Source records
•••••

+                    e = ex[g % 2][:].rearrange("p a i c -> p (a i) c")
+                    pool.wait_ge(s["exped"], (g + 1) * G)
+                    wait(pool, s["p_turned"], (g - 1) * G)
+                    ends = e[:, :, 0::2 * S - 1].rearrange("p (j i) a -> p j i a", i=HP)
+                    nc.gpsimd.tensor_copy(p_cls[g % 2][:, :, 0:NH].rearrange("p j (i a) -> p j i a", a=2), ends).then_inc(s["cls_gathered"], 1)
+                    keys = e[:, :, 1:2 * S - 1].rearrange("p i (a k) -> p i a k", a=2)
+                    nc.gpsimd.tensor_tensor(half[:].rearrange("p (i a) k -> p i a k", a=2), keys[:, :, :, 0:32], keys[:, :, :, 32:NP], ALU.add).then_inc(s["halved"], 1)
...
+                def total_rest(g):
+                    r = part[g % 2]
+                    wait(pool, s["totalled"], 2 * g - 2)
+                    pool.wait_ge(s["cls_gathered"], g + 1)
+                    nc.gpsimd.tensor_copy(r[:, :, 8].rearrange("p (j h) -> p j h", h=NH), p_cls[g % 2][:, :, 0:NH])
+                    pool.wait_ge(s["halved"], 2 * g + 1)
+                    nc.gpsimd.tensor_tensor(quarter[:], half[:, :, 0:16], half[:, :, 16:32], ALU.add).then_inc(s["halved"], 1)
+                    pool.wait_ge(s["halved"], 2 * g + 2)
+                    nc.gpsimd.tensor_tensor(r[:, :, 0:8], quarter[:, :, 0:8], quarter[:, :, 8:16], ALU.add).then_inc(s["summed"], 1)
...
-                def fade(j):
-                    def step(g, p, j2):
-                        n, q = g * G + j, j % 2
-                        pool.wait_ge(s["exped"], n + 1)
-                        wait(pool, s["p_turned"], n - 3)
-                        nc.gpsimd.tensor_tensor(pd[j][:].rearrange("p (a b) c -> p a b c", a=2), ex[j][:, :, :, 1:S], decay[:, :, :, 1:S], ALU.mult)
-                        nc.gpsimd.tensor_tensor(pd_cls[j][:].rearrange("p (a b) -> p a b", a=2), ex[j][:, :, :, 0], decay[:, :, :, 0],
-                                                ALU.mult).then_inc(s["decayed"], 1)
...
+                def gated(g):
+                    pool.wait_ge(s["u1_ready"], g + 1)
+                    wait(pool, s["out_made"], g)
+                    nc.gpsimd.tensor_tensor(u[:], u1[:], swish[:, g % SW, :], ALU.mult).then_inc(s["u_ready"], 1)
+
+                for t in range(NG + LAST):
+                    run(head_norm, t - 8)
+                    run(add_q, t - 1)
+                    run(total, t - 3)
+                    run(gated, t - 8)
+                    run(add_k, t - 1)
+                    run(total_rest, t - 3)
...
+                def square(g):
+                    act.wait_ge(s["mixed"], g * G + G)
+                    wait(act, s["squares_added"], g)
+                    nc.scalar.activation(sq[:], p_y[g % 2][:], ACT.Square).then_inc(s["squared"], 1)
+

•••••

**About this task**
Go to the line with "part[g % 2]" in the entries above and repeat every line from there through the line with "p_cls[g % 2][:, :, 0:NH])", exactly and with no other text.

**Solution to this problem**
+                    r = part[g % 2]
+                    wait(pool, s["totalled"], 2 * g - 2)
+                    pool.wait_ge(s["cls_gathered"], g + 1)
+                    nc.gpsimd.tensor_copy(r[:, :, 8].rearrange("p (j h) -> p j h", h=NH), p_cls[g % 2][:, :, 0:NH])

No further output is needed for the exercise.